Par ailleurs, la masse d'informations générées par les tests et examens variés, d'informations génétiques notamment, est bien supérieure à l'information utile dont on se servira au temps T. Dès lors, que faire des informations qui deviennent disponibles, mais sont a priori non recherchées ? Jusqu'où faut-il fouiller la masse d'informations générées quand on a tout un génome ? Que faut-il systématiquement analyser ? Autour de ces enjeux, d'importants débats sont engagés au sein du collège des généticiens aux États-Unis, et une réflexion est entamée sur le sujet à la Société européenne de génétique humaine. Il s'agit bien de déterminer ce qu'il faut faire des découvertes incidentes et s'il doit exister une obligation à regarder systématiquement certains aspects du génome. Évidemment, derrière ces problématiques, se profile tout un pan de l'éducation professionnelle et de l'accompagnement.

Nous avons évoqué le sujet économique. En définitive, au-delà de la question du coût, se pose aussi celle de l'accès équitable. Par ailleurs, les patients sont de plus en plus « catégorisés », peut-être jusqu'à l'individu, c'est le cas dans les thérapies cellulaires, mais, pour le reste, on travaille par groupe, et ce n'est pas toujours à leur avantage. Il est sans doute nécessaire d'envisager des formations particulières pour faciliter la gestion et le partage de certaines informations, par exemple lorsque l'on doit expliquer à un patient qu'il n'est pas dans le groupe que l'on sait traiter, mais que l'on espère que cette situation évoluera. La multiplication des outils et des informations rend ces cas plus fréquents que par le passé. Auparavant, au moins, on gardait espoir même s'il fallait parfois gérer, par la suite, effets secondaires et problèmes thérapeutiques. Il est important de ne pas tuer l'espoir par l'information et la qualité du dialogue est un élément majeur qui ne se résout pas par la bio-informatique.

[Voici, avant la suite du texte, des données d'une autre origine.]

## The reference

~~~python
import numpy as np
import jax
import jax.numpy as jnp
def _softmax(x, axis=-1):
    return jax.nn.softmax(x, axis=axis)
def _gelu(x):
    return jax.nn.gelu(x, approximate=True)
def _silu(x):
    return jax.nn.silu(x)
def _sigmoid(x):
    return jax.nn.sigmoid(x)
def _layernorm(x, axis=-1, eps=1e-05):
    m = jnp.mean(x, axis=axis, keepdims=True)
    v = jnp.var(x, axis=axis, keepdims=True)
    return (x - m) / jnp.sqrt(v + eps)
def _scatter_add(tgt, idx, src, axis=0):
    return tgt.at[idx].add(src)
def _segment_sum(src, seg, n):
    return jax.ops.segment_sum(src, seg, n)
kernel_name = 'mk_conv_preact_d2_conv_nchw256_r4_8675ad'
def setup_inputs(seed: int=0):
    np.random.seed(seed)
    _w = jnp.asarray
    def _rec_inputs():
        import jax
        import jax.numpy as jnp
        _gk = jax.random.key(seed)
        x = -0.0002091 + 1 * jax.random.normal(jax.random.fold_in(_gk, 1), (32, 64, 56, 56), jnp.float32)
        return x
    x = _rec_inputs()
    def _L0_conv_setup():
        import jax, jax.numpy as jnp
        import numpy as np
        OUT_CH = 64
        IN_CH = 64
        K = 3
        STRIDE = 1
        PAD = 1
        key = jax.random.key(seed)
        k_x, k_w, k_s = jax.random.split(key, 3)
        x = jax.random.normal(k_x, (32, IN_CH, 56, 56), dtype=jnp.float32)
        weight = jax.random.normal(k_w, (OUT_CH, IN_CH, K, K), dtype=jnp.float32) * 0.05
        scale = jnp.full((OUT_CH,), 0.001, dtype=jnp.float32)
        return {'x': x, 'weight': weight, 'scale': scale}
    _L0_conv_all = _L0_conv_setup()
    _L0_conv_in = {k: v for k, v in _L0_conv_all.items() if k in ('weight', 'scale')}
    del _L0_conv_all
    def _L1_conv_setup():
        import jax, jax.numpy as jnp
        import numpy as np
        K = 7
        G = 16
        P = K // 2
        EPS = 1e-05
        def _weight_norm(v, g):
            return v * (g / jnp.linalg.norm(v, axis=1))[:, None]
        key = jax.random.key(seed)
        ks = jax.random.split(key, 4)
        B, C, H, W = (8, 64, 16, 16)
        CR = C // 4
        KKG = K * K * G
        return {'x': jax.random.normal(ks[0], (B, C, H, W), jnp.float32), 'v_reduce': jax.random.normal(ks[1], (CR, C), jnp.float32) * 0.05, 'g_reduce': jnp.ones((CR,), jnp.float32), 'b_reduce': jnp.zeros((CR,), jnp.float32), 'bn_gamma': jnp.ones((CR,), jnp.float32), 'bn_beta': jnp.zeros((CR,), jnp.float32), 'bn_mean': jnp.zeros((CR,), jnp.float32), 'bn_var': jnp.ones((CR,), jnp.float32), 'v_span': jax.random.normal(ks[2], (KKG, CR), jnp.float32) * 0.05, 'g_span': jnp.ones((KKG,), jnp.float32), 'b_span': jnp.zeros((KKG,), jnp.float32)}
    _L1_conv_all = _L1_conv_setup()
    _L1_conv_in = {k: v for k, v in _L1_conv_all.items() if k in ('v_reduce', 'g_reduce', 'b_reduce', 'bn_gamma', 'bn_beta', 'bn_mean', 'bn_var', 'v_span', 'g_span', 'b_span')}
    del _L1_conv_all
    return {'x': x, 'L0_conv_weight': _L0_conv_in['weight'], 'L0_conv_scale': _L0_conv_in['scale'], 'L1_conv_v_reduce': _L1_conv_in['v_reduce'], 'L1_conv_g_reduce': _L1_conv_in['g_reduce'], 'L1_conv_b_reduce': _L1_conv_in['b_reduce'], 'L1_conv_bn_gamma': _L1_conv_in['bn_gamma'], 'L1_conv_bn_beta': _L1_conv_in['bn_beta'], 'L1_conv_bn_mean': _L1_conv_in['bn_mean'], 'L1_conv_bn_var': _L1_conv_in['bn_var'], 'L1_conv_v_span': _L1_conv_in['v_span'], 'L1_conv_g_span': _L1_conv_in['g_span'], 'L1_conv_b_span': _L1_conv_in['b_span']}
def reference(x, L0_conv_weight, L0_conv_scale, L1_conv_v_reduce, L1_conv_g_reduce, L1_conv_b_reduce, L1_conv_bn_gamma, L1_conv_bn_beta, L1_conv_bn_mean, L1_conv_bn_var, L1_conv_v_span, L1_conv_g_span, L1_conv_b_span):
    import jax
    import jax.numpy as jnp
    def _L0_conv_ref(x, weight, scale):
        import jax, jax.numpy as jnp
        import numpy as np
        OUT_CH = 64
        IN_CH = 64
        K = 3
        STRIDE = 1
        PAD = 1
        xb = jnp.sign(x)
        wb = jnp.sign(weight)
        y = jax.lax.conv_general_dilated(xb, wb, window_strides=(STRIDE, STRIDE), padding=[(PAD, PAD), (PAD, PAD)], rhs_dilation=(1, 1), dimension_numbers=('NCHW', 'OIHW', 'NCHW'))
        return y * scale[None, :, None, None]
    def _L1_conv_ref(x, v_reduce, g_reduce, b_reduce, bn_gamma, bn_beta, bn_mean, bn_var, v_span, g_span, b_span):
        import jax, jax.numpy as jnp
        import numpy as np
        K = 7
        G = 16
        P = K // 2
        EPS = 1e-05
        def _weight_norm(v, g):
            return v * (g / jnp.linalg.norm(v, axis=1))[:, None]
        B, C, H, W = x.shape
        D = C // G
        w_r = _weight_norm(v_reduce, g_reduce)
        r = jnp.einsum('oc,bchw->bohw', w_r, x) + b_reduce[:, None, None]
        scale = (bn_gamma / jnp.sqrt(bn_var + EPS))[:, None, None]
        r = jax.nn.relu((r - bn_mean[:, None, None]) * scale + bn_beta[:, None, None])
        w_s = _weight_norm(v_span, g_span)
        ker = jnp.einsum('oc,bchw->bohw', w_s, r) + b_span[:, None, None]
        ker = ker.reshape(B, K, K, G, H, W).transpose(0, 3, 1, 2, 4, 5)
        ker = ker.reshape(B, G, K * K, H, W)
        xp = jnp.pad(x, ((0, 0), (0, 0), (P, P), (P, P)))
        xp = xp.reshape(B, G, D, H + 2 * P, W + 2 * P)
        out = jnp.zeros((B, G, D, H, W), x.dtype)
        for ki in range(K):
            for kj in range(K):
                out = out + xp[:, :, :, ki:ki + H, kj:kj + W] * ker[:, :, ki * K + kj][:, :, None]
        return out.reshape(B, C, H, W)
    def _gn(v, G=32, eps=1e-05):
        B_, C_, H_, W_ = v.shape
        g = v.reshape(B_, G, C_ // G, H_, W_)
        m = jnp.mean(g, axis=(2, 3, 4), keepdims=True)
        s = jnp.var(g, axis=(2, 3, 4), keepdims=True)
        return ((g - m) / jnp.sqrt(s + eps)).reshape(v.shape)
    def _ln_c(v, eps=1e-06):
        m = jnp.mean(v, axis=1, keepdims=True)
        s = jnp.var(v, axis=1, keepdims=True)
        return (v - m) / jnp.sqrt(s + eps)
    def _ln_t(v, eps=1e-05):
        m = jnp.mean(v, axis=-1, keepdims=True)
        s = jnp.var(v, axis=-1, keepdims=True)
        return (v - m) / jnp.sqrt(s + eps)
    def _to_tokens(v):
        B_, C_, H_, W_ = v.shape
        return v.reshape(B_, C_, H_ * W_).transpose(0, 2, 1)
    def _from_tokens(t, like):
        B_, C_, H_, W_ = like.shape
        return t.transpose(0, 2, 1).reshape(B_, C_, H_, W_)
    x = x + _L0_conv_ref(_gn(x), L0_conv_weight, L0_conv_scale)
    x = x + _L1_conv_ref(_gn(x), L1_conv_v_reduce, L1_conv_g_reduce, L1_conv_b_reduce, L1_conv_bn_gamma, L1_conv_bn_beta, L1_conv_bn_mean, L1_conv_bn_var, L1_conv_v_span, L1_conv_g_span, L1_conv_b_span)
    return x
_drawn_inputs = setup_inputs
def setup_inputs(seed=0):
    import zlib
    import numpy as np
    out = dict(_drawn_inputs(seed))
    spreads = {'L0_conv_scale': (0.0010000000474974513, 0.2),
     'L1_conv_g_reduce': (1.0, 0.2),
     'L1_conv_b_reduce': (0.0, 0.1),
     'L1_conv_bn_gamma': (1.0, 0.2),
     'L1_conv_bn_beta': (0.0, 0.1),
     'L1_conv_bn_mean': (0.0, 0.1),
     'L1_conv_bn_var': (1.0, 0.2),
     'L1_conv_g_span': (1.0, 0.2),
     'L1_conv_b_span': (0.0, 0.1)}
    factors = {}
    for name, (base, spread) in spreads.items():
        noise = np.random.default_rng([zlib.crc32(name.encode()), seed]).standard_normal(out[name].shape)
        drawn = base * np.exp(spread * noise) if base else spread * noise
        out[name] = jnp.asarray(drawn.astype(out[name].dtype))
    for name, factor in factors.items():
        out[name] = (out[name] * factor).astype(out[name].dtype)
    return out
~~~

Je considère en outre, qu'en santé publique il y a une grande nécessité à mener des études d'impact. Nous avons entendu un certain nombre de propos, notamment en matière d'économie de la santé, mais il me semble que des points sont à développer, plus largement, dans le domaine de la santé publique, autour de la question de l'impact de ce qu'on appelle la « médecine personnalisée ». À cet égard, l'Institut thématique multi-organismes (ITMO) de santé publique organise un colloque annuel à l'automne, le 5 décembre 2013. Cette année, le thème en sera la médecine personnalisée. Il serait très intéressant que certaines des personnes ici présentes participent aussi à cet événement et puissent confronter ce qui se dit dans ces auditions publiques et ce qui se dira dans ce colloque scientifique.

Les enjeux sont variés. Ils sont tout d'abord liés au concept, la question étant la suivante : la personnalisation d'une médecine est-elle plus grande parce qu'elle est « biologiquement fondée » ? Le fait de détenir plus de précisions biologiques conduit-il automatiquement à plus personnalisation, au sens de la considération centrale de la personne et non de « ses données biologiques »? Cette interrogation a été soulevée précédemment et je crois qu'elle est essentielle.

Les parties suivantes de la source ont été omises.